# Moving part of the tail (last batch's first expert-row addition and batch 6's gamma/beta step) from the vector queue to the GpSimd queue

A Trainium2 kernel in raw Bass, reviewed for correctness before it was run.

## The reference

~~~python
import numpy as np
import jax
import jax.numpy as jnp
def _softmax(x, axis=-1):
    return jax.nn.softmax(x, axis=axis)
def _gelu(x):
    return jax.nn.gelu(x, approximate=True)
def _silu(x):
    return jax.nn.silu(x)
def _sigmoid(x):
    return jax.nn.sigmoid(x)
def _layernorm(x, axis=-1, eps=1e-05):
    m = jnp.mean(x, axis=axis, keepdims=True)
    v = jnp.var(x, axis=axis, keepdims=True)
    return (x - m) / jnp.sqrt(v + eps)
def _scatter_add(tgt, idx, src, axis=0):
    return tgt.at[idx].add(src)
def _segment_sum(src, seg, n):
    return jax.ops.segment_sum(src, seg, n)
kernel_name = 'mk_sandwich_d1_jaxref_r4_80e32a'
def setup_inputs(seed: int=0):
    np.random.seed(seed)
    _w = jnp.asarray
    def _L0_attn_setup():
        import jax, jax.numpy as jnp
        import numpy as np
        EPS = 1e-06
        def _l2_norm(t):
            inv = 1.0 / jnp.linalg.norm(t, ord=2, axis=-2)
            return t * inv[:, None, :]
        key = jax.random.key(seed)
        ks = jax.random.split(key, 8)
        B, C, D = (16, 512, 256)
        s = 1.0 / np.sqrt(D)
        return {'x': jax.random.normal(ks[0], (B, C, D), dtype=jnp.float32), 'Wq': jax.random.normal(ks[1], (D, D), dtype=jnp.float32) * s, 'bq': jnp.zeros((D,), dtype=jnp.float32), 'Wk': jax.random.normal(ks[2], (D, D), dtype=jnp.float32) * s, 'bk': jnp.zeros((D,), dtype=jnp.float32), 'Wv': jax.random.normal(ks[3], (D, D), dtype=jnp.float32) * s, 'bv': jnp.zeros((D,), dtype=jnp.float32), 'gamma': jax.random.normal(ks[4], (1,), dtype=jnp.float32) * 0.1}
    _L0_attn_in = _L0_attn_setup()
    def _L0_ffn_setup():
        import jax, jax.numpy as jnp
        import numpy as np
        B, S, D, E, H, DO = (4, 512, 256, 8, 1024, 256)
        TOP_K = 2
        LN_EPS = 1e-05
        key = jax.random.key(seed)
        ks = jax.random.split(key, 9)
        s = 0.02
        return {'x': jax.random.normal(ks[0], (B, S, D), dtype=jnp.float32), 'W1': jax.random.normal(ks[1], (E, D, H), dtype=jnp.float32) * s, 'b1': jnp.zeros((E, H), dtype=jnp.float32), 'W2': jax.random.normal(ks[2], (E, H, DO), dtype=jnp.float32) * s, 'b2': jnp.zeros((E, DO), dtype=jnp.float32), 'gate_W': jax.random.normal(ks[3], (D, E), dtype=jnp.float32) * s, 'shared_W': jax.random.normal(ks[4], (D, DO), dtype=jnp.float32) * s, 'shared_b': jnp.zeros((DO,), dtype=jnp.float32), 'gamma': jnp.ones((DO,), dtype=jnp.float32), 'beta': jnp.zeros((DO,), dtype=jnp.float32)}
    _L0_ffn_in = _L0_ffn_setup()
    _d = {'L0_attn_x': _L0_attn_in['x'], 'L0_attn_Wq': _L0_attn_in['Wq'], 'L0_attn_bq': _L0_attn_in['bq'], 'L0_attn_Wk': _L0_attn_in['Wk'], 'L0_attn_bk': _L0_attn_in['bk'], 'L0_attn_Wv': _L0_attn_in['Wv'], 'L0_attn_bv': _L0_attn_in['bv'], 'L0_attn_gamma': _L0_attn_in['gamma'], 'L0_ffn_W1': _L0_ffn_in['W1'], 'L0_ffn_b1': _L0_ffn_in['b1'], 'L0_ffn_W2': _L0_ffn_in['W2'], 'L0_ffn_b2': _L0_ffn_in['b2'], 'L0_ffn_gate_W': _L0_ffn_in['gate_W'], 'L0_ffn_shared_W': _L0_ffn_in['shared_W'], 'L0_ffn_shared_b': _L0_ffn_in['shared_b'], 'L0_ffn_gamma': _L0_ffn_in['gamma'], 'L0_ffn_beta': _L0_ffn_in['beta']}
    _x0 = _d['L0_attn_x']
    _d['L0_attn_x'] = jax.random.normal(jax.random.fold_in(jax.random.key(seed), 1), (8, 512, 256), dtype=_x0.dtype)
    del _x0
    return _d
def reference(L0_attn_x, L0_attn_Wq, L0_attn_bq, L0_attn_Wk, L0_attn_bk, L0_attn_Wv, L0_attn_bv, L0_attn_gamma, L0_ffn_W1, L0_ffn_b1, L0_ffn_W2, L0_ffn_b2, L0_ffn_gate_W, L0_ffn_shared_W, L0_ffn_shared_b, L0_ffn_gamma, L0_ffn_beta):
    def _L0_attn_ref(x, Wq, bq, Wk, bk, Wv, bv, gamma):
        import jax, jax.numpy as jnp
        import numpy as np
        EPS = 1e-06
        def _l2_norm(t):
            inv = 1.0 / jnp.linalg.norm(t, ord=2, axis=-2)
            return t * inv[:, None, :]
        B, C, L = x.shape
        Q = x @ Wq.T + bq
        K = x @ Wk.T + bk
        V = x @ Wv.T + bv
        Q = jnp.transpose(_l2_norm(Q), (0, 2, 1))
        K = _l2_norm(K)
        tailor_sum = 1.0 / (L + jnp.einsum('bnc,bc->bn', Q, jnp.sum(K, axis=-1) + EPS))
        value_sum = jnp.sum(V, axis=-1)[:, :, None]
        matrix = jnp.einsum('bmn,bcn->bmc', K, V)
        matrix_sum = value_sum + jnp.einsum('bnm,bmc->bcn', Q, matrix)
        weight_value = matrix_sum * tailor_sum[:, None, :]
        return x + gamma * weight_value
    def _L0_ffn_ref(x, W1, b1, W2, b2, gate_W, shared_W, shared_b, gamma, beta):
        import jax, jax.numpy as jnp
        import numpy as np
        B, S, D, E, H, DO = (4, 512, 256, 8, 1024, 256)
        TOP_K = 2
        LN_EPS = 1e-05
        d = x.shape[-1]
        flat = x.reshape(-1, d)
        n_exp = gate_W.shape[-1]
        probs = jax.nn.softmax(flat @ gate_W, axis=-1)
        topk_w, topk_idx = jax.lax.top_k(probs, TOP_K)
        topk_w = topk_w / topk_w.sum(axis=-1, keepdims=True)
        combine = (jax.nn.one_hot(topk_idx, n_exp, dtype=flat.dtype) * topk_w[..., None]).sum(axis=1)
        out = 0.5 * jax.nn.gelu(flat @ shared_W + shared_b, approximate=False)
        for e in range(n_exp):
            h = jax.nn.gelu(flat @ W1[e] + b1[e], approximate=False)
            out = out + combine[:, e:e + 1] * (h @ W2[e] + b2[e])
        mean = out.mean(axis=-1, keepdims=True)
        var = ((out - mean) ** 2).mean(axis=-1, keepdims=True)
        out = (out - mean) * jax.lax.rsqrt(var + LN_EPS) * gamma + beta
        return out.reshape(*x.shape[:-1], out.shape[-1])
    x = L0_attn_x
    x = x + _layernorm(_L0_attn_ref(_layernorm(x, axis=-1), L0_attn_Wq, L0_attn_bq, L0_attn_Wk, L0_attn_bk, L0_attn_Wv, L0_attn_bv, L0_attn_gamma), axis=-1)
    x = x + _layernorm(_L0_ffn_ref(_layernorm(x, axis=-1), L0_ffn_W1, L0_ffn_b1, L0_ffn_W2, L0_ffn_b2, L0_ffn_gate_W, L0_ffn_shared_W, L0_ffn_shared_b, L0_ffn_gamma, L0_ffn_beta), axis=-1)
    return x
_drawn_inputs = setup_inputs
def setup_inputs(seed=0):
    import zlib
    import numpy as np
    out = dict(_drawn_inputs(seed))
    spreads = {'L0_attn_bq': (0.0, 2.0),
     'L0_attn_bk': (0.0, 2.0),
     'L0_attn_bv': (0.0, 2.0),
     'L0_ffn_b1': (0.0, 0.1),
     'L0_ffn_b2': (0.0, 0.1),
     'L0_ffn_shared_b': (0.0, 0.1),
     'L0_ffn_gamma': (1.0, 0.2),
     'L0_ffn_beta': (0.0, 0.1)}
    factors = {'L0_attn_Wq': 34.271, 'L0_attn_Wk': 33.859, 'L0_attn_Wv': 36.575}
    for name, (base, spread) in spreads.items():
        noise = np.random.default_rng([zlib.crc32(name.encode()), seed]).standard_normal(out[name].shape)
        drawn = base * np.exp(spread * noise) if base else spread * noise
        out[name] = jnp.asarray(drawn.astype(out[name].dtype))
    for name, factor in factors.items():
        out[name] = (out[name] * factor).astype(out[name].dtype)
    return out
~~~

========

From the records above, pull out each line that has "asarray".

    _w = jnp.asarray
        out[name] = jnp.asarray(drawn.astype(out[name].dtype))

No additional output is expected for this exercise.